Locked in the wardrobe
Watching the intense heat
Of intimate romance,
Created a hot atmosphere
That burns in my heart
Despite the cold whether
Of the night
I wish i was blind,
I wish i was blind to
Witness such moment,
I wish i was deaf not to
Hear the sound of her
Soft moans of pleasure,
I wish i was beautiful enough
Perhaps attractive
To keep my man
From lusting over
Another woman
What did I do wrong?
Where's my fault?
Why do I feel so much pain?
Why does my heart feel so
Heavy like a Lifeless mortal?
Why do i want to cry
But got no tears left?
My eyes are left with no
Tears to weep out the
agonizing misery and
hate that engulfed me
Worst of all is,
Why do I still love him?
Why does my heart
Crave for him more than ever
I want to despise him
But I can not bring myself to,
I want to hate every
Fiber of him but my heart
Seems so compassionate
Why me?
Why do I have to go through this?
Sorrow sorrow sorrow
For I crave a man who
Doesn't adore me,
Sorrow sorrow sorrow
That I hate myself for
Loving thou who despise me
Sorrow sorrow sorrow
For I can do nothing but
Watch and wait for my demise
Or a day he'll look me in
the eyes With desire, lust
and undeniable Passion,
As he does to the other woman,
Hoping for a day he will
Acknowledge my presence
And the longing my soul had
Endured and waited for
Sorrow sorrow sorrow
I'm afraid I'll never
experience that
Day, for it seems a fantasy.
“Hold on, am I hallucinating?
If I feel so much pain
Why then did I stay?
Why is my shadow
Still wandering this place?
I can leave if I want to
Why am I not miles away
From this place?
Why do i still believe
I could find happiness here
Despite the cruelty
thrown at me.
With utter disrespect and
Disregard of my feelings
What's keeping me here?
What am I so scared of?
Why am I afraid to leave
When there's absolutely
No reason to stay?
Am I obsessed?
No!

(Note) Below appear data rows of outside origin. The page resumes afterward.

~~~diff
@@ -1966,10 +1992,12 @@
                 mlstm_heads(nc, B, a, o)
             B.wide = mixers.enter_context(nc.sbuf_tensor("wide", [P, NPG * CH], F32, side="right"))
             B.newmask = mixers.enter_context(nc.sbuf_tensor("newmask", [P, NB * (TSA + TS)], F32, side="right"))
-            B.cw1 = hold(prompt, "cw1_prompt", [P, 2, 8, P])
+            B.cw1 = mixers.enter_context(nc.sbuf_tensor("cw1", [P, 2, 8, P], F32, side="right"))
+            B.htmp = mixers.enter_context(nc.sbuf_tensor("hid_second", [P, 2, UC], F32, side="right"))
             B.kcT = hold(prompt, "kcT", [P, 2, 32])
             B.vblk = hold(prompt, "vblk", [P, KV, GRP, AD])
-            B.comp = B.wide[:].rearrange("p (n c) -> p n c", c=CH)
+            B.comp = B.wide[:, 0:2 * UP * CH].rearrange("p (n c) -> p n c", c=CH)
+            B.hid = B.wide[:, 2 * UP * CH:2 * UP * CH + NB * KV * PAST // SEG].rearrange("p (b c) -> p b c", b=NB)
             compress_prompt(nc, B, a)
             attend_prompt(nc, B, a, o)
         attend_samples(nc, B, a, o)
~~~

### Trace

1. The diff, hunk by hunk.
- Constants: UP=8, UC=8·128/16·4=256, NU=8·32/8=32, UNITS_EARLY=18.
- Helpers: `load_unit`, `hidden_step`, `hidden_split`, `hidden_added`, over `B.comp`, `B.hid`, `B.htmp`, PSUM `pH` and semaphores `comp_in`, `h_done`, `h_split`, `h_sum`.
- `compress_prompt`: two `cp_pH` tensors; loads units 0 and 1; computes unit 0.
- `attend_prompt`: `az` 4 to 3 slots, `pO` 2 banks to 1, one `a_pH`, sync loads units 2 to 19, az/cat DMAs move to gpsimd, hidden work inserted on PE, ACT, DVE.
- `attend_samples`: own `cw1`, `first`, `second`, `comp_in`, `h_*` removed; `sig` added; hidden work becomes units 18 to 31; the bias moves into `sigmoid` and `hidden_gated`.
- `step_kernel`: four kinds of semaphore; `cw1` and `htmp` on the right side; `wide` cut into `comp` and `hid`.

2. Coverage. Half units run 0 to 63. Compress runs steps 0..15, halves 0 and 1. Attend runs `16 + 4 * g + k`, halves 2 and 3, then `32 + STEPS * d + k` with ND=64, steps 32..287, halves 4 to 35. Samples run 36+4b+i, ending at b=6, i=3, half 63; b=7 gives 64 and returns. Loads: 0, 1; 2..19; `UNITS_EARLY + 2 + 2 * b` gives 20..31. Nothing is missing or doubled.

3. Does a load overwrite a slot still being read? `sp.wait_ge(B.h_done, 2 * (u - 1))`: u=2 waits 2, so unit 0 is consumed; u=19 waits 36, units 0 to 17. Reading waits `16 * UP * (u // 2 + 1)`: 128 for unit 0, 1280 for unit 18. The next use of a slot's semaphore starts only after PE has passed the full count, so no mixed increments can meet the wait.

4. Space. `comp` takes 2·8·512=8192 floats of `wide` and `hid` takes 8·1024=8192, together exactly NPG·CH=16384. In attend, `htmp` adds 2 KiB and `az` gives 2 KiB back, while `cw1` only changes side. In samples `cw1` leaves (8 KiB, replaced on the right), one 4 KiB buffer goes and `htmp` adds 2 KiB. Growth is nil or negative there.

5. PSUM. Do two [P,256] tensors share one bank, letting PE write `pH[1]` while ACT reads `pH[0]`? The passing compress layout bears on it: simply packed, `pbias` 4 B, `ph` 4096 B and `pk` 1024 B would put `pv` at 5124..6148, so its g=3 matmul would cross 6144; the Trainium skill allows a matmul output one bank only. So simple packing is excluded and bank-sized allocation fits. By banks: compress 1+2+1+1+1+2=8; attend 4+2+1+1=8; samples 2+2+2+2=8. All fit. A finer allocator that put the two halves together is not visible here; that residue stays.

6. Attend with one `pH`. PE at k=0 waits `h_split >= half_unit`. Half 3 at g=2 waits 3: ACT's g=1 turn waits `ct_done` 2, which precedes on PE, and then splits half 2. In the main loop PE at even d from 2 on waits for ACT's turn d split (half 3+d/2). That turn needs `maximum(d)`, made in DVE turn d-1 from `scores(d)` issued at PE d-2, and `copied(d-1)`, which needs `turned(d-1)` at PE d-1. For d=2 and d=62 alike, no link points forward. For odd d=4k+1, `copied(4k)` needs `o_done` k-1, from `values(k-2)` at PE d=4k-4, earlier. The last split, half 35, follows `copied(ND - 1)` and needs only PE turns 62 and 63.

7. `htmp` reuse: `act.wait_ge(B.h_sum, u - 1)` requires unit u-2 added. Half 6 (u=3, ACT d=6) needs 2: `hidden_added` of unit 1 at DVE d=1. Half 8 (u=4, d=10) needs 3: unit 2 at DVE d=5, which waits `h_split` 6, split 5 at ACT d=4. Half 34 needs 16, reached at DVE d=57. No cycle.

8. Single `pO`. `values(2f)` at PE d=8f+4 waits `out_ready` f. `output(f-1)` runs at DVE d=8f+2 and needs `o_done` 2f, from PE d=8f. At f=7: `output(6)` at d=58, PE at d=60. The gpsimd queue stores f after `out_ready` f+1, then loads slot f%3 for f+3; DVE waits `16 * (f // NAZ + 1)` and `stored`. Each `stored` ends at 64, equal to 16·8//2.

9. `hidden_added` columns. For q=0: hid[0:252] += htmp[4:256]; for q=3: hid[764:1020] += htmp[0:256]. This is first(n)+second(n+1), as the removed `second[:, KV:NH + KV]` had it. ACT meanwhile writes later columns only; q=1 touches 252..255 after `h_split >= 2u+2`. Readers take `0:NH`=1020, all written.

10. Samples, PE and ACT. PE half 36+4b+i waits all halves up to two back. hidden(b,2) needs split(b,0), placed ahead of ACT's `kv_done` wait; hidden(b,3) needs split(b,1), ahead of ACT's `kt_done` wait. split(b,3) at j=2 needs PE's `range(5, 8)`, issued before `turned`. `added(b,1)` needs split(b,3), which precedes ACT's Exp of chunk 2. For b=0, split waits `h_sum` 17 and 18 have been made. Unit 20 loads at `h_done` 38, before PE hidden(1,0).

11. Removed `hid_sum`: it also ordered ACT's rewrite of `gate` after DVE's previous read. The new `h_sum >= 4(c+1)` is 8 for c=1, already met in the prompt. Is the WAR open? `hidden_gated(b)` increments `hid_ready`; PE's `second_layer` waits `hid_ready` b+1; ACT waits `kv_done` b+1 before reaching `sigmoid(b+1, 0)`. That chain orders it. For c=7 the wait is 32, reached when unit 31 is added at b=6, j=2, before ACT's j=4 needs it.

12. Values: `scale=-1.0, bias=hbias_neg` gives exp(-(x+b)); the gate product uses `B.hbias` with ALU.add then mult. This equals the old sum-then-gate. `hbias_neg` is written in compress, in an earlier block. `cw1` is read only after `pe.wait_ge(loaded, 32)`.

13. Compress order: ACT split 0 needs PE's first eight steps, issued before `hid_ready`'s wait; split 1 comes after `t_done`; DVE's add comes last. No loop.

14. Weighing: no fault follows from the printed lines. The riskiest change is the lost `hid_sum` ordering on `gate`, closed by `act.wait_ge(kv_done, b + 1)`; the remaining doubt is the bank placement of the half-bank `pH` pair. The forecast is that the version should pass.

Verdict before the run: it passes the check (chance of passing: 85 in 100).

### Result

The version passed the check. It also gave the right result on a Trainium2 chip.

I'm not.
Hope, Hope is it
The hope of uncertainty,
The hope of what
could go wrong or right
The hope of waking up
And wishing it was
All a dream.
Hope kept me here
Hope kept me waiting
To be set free from myself,
From the cage of pain,
Regret and fear of
What could unfold
In the future.
Hope is turning me into a
Prisoner in the cell of my making.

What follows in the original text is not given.